# Activity
Set down again exactly the lines of the listing below that fall between the line holding "The reference program's inputs, by name, type and shape, before" and the line holding "L0_ffn_conv_b: float32 [1024]", inclusive.
□ □ □ □
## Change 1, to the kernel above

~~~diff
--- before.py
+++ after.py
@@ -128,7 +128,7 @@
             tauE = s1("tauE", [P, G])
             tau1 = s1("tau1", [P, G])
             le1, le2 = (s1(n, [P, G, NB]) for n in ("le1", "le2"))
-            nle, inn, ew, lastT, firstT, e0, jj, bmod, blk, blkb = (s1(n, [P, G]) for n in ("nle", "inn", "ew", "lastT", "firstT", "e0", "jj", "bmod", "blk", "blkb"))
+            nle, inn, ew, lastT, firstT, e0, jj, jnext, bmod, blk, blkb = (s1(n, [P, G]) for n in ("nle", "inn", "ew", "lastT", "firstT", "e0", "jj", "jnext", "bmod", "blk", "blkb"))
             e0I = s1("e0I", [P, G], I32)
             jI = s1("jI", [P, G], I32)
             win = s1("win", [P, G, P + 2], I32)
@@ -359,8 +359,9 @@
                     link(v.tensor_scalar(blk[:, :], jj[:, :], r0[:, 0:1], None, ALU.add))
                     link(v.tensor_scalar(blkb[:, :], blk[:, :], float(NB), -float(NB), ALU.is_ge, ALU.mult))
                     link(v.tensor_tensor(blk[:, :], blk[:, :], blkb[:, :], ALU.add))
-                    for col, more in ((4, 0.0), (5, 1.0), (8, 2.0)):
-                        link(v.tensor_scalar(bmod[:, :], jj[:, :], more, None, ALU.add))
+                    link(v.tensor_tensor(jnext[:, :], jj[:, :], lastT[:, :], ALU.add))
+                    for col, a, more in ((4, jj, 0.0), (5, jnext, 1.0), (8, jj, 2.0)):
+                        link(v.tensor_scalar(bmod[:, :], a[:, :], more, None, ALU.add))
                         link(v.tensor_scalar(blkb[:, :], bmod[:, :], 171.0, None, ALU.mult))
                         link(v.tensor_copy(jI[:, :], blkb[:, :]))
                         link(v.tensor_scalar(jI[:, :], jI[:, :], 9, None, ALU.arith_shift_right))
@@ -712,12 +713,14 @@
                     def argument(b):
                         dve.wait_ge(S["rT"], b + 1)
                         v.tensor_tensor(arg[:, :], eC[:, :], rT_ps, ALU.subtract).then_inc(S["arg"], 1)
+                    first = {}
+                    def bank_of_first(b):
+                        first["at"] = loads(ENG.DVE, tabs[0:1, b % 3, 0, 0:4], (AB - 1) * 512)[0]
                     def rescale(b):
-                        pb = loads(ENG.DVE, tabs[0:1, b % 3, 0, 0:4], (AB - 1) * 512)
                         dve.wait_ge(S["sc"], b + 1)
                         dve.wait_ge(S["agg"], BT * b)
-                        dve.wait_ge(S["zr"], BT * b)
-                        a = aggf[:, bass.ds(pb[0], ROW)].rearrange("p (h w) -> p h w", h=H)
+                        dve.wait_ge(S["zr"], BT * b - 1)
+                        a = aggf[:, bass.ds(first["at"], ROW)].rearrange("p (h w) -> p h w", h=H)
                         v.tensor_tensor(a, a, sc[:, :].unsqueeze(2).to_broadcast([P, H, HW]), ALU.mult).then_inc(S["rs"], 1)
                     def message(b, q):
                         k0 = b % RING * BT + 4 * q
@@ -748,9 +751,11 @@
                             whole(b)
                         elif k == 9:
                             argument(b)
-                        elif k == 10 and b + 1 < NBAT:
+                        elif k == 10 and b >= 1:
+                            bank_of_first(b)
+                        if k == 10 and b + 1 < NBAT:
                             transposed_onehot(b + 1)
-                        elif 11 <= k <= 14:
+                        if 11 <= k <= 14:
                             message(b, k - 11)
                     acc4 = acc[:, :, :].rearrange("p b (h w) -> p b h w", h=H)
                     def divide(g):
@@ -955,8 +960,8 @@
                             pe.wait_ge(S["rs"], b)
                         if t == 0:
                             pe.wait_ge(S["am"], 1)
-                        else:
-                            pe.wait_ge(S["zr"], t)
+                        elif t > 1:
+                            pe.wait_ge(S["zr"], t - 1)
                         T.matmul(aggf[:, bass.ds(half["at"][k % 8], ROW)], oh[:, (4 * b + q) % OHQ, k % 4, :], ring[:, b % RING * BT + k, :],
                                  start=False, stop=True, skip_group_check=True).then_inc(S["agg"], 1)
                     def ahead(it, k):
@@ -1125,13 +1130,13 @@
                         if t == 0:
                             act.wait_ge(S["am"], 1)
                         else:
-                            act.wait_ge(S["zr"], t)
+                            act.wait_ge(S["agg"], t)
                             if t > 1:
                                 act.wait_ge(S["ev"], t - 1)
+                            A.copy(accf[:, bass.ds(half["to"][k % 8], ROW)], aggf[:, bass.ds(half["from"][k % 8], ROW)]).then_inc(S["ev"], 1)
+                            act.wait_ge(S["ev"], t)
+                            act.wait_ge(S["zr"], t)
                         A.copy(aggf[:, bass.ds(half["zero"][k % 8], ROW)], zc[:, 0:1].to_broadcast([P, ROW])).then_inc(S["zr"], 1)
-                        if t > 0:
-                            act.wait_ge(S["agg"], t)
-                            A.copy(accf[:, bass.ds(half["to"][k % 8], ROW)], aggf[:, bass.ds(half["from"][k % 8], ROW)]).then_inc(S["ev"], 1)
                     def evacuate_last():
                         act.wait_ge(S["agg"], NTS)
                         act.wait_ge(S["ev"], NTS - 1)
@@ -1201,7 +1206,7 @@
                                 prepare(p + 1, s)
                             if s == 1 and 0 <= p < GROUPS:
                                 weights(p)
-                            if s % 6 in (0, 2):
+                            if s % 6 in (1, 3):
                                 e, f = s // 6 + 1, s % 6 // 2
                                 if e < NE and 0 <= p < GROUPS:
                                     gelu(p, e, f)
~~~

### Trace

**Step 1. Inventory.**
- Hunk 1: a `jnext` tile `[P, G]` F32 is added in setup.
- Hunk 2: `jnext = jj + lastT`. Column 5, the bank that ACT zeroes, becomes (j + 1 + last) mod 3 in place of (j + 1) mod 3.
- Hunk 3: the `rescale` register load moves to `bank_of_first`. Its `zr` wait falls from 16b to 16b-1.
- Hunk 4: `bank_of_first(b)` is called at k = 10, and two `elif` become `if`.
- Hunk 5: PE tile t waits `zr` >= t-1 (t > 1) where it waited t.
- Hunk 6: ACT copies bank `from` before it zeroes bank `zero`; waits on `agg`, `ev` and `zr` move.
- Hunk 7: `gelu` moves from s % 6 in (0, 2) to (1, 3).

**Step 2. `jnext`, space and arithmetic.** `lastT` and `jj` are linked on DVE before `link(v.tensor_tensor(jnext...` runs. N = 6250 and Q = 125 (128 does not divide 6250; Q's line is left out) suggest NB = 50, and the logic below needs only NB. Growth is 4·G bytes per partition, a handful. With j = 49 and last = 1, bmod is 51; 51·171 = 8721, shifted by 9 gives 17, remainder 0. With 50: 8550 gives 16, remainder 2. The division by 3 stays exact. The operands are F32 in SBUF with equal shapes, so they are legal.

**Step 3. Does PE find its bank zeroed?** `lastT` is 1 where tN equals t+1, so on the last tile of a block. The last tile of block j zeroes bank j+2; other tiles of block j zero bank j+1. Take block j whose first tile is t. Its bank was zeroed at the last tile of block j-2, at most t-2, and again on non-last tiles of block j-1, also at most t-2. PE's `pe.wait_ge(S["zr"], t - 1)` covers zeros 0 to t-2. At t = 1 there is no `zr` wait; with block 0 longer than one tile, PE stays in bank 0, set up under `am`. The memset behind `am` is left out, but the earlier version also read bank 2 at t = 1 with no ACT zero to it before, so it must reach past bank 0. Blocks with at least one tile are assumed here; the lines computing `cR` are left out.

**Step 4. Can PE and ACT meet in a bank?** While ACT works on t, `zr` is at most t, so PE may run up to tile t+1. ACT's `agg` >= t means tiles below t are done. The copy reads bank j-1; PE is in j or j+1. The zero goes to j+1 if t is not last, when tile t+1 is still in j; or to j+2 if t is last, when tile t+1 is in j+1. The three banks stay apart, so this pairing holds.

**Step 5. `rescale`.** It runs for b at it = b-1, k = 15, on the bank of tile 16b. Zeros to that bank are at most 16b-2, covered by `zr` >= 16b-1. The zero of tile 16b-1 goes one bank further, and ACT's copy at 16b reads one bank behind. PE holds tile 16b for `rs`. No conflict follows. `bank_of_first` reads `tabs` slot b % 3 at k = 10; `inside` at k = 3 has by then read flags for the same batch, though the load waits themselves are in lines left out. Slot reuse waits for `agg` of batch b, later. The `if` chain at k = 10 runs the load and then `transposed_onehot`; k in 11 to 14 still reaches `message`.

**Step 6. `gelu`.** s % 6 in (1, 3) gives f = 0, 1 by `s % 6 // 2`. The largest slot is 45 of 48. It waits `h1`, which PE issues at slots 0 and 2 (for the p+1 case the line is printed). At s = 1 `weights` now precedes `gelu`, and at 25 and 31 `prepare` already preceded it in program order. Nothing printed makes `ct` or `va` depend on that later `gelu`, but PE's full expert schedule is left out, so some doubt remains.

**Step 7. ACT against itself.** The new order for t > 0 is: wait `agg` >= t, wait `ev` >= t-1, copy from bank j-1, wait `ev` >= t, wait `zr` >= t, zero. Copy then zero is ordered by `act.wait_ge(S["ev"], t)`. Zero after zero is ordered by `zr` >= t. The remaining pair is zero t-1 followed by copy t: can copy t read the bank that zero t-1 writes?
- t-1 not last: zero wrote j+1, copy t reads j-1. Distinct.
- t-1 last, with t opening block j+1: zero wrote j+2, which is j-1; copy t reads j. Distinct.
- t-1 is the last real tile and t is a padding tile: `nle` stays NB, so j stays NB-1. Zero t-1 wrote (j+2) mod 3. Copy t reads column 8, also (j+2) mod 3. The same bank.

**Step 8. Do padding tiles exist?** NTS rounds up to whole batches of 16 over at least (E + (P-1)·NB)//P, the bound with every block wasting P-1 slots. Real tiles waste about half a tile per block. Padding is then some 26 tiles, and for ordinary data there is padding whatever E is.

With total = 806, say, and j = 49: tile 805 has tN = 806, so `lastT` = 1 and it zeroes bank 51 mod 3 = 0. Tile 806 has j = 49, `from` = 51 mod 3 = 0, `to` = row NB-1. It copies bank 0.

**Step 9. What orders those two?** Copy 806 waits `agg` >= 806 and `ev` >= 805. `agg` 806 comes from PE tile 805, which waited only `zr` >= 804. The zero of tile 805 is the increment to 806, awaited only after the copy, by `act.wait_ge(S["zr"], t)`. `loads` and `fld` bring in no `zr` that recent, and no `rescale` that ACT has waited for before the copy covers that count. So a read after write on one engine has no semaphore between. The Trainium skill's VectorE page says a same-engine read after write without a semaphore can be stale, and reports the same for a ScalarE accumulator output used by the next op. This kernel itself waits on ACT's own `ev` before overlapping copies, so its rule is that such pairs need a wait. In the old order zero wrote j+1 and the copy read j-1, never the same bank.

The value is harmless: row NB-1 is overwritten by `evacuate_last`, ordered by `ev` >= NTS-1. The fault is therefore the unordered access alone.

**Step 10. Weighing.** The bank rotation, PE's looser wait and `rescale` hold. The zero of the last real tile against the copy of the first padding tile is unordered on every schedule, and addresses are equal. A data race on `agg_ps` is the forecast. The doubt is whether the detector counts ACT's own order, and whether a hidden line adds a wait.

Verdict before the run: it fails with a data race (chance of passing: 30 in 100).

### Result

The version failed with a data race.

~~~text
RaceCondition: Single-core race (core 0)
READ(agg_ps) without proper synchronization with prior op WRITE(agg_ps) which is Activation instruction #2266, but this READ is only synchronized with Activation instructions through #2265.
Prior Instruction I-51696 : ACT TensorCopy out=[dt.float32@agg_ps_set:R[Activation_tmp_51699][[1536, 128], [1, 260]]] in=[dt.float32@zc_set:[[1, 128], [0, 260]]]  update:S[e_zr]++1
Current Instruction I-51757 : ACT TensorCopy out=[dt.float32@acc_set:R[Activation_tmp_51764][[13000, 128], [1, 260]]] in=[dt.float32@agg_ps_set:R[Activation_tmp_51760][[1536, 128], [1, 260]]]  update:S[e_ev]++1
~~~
□ □ □ □
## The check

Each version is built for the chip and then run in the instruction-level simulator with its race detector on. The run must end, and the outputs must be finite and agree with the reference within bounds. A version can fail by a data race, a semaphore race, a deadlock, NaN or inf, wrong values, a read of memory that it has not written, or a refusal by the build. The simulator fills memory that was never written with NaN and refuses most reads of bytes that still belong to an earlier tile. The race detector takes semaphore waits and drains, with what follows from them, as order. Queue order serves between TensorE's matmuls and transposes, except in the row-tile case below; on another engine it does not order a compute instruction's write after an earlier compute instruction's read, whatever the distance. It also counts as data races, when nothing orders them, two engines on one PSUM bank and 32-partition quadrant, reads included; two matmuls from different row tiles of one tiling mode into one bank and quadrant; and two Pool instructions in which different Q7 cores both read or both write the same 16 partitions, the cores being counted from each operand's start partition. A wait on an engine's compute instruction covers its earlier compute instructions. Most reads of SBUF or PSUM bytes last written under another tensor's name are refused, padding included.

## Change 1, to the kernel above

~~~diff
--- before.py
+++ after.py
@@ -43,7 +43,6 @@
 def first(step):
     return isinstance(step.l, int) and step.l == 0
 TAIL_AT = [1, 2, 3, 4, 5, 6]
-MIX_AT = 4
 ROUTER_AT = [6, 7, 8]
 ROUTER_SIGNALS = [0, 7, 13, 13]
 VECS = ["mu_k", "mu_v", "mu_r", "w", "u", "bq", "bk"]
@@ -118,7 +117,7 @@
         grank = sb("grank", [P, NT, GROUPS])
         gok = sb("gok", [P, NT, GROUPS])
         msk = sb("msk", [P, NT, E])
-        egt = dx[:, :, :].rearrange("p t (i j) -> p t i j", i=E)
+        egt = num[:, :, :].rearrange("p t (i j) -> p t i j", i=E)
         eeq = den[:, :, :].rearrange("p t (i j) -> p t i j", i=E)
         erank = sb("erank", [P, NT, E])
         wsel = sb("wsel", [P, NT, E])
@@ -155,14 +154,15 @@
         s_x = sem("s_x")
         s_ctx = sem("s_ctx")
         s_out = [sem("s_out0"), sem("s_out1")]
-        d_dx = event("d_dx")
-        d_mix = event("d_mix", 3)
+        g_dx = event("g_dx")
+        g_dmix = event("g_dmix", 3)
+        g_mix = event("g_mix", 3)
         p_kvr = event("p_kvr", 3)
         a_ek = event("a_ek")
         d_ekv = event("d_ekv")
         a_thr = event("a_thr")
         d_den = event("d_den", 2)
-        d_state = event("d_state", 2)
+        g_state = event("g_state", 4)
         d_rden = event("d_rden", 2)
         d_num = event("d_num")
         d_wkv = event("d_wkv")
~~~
□ □ □ □
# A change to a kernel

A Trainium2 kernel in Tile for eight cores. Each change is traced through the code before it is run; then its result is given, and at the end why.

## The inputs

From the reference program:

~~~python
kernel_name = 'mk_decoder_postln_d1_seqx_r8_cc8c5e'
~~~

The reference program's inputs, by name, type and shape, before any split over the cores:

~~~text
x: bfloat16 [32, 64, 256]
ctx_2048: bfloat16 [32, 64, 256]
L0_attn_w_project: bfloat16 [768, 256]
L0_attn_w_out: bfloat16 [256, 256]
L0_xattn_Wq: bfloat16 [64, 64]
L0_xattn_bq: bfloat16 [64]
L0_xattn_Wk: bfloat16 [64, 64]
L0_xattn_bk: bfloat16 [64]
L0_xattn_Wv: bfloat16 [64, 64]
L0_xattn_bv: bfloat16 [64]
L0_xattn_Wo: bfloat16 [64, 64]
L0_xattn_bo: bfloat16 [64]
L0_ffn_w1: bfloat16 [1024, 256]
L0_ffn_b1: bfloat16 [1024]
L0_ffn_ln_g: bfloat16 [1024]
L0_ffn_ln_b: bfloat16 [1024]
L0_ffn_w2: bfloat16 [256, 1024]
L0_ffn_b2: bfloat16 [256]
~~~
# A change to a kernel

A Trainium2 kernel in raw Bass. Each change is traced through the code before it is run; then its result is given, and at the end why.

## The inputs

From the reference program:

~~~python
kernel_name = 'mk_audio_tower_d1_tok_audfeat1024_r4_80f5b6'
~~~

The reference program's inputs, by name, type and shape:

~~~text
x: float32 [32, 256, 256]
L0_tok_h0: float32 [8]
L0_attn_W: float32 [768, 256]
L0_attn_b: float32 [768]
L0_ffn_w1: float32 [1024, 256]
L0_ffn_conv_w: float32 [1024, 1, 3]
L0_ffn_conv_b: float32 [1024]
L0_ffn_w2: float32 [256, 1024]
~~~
□ □ □ □
# Response area
The reference program's inputs, by name, type and shape, before any split over the cores:

~~~text
x: bfloat16 [32, 64, 256]
ctx_2048: bfloat16 [32, 64, 256]
L0_attn_w_project: bfloat16 [768, 256]
L0_attn_w_out: bfloat16 [256, 256]
L0_xattn_Wq: bfloat16 [64, 64]
L0_xattn_bq: bfloat16 [64]
L0_xattn_Wk: bfloat16 [64, 64]
L0_xattn_bk: bfloat16 [64]
L0_xattn_Wv: bfloat16 [64, 64]
L0_xattn_bv: bfloat16 [64]
L0_xattn_Wo: bfloat16 [64, 64]
L0_xattn_bo: bfloat16 [64]
L0_ffn_w1: bfloat16 [1024, 256]
L0_ffn_b1: bfloat16 [1024]
L0_ffn_ln_g: bfloat16 [1024]
L0_ffn_ln_b: bfloat16 [1024]
L0_ffn_w2: bfloat16 [256, 1024]
L0_ffn_b2: bfloat16 [256]
~~~
# A change to a kernel

A Trainium2 kernel in raw Bass. Each change is traced through the code before it is run; then its result is given, and at the end why.

## The inputs

From the reference program:

~~~python
kernel_name = 'mk_audio_tower_d1_tok_audfeat1024_r4_80f5b6'
~~~

The reference program's inputs, by name, type and shape:

~~~text
x: float32 [32, 256, 256]
L0_tok_h0: float32 [8]
L0_attn_W: float32 [768, 256]
L0_attn_b: float32 [768]
L0_ffn_w1: float32 [1024, 256]
L0_ffn_conv_w: float32 [1024, 1, 3]
L0_ffn_conv_b: float32 [1024]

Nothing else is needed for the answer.